Avoid bankruptcy. Declaring bankruptcy is one of the worst things you can do for your credit score. It will stay on your credit report for seven to ten years.
Check your credit report for accuracy.Studies show that nearly 70% of credit reports contain an error. Since credit scores are calculated based on the information in your credit report, inaccurate information can affect your credit score.
There is no shortage of myths when it comes to credit scores. One of the most popular myths is that ordering your own credit report will hurt your credit score. There is absolutely no truth to that!
Ordering your own credit report counts as a "soft inquiry." Creditors do not see soft inquiries, nor are they factored into your credit score. Period.Here are some other popular credit score myths.
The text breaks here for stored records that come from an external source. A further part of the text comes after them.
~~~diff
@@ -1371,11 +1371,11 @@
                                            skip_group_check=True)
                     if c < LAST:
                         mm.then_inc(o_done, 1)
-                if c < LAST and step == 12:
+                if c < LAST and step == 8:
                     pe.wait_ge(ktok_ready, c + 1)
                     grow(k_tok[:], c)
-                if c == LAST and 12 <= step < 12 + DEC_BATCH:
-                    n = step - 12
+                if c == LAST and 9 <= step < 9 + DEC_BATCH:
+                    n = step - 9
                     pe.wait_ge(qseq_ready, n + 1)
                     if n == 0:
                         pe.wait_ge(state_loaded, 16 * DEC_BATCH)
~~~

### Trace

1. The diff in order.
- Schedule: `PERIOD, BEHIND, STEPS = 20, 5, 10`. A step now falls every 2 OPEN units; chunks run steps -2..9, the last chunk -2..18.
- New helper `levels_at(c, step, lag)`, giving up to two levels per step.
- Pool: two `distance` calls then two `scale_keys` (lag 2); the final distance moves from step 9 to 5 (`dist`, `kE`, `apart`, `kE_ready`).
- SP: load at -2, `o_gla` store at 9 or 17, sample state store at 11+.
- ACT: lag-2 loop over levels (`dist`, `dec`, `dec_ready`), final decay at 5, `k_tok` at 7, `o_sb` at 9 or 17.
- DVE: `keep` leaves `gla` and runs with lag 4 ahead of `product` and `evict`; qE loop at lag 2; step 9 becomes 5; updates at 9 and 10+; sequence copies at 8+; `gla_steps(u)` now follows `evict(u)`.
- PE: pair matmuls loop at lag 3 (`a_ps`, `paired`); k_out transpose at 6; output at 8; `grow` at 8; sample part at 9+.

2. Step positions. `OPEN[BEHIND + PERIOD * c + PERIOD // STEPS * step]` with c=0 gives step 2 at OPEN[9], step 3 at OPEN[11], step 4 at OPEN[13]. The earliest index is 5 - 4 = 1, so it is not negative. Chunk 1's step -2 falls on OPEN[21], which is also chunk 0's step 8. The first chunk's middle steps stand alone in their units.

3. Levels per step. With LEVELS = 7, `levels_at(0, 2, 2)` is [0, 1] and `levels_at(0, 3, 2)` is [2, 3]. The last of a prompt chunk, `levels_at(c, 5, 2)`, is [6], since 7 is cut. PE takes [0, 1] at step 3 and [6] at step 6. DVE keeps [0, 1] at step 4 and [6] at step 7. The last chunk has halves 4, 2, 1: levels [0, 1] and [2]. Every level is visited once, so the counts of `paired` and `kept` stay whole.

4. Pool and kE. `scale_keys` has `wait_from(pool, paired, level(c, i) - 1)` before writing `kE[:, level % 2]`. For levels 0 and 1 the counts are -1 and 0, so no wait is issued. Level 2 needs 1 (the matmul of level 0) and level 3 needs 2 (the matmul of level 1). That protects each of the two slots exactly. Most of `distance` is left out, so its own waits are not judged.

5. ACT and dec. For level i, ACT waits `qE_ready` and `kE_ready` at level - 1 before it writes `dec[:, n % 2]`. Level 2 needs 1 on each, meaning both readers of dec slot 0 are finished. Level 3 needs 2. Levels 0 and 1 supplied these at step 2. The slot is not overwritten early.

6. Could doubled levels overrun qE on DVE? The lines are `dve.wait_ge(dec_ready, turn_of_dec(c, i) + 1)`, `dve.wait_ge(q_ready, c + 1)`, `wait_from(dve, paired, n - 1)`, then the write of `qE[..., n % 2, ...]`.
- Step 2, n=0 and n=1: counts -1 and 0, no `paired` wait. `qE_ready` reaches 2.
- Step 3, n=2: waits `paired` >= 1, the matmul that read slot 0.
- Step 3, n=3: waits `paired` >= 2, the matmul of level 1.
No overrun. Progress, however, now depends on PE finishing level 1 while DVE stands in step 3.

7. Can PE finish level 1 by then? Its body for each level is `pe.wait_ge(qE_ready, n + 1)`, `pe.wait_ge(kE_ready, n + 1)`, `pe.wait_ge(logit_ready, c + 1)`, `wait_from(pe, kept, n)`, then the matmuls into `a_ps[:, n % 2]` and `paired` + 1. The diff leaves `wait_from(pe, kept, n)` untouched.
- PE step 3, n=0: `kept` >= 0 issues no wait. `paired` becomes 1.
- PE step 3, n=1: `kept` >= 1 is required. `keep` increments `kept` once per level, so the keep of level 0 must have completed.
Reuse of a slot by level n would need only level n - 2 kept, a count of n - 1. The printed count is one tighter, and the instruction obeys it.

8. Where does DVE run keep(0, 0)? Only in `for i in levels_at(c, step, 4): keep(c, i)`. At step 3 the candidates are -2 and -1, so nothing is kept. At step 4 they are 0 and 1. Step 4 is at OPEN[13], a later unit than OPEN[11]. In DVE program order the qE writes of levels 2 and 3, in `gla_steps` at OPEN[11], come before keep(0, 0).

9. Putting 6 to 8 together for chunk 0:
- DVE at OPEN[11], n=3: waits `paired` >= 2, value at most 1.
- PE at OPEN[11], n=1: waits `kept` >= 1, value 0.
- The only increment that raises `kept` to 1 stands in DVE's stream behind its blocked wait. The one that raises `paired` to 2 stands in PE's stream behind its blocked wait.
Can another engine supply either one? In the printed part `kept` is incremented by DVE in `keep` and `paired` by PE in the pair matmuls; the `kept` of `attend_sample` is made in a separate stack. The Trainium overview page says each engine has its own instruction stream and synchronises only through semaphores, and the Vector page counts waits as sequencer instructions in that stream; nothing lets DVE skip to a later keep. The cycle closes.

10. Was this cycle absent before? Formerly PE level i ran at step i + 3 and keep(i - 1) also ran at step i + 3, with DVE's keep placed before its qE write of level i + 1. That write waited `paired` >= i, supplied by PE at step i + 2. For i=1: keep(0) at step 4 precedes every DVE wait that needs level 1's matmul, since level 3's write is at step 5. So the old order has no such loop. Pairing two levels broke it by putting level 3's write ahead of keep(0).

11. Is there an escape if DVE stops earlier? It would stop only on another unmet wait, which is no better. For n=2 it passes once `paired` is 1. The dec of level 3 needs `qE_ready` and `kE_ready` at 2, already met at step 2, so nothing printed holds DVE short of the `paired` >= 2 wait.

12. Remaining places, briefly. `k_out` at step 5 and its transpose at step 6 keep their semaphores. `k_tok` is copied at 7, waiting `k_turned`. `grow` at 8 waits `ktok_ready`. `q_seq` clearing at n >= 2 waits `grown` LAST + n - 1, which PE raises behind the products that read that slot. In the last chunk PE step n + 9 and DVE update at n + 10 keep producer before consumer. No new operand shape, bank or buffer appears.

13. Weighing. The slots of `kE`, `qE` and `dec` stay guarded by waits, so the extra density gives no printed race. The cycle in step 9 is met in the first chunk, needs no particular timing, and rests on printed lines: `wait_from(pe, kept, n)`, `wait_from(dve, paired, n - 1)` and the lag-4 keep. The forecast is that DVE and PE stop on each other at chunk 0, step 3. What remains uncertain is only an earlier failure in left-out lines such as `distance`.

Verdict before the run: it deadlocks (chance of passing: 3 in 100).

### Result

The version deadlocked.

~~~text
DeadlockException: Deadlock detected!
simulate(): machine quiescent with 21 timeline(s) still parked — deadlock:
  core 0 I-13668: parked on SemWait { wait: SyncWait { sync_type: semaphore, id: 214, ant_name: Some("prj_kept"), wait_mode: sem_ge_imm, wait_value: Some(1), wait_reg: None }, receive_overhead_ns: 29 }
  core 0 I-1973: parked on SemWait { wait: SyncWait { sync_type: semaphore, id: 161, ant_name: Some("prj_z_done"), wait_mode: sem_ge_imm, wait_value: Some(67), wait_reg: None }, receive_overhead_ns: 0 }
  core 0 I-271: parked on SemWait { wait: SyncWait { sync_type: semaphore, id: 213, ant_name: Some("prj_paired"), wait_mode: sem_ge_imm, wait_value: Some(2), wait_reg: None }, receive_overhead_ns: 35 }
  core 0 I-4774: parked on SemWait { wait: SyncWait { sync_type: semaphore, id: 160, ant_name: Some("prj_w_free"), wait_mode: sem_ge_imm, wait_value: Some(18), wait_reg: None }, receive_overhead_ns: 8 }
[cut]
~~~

- There is only one "real" credit score.
This is simply not true. There are hundreds of different credit scores in use today and the score ranges may vary. One lender might even use a different scoring model for each type of loan it offers.
- Closing accounts will improve my credit score.
This is outdated advice. We now know two good reasons not to close accounts, especially older accounts. When you close an account, it raises the ratio of your debt to your available credit. Closing an older account can also shorten your credit history.
- Co-signing for a loan will not affect your credit score.
Whenever you co-sign for a loan, you are accepting full responsibility for the loan. Details of the account will probably appear on both individual’s credit reports, and therefore be factored into both individual's credit score.
- I can boost my credit score by having negative information removed.
Generally, negative information may remain on your file for seven years from the date of delinquency. Bankruptcies may remain for ten years and tax liens may remain seven years from the date they are paid. There is no legal way to remove accurate negative information.
- Shopping for the best credit rate will hurt my credit score.
While it is true that too many inquiries can raise a red flag that you are going on a credit binge, most credit score models can recognize when you are rate shopping for a mortgage or auto loan and will count it as a single inquiry that will have minimal impact on your score.
- Credit counseling is as bad or worse than filing for bankruptcy.
While credit counseling may alert potential lenders of a credit concern, most lenders look at the bigger picture. Some even see consumer counseling as a positive sign of a commitment to making lasting changes in your credit habits. Bankruptcy, on the other hand, should be avoided if at all possible.
- My spouse’s good credit score will help my credit score.
The reality is credit reports are kept on individuals - not on couples. Your credit score is based on what is in your credit report only. However, cards that are in both names may appear on both individual’s report.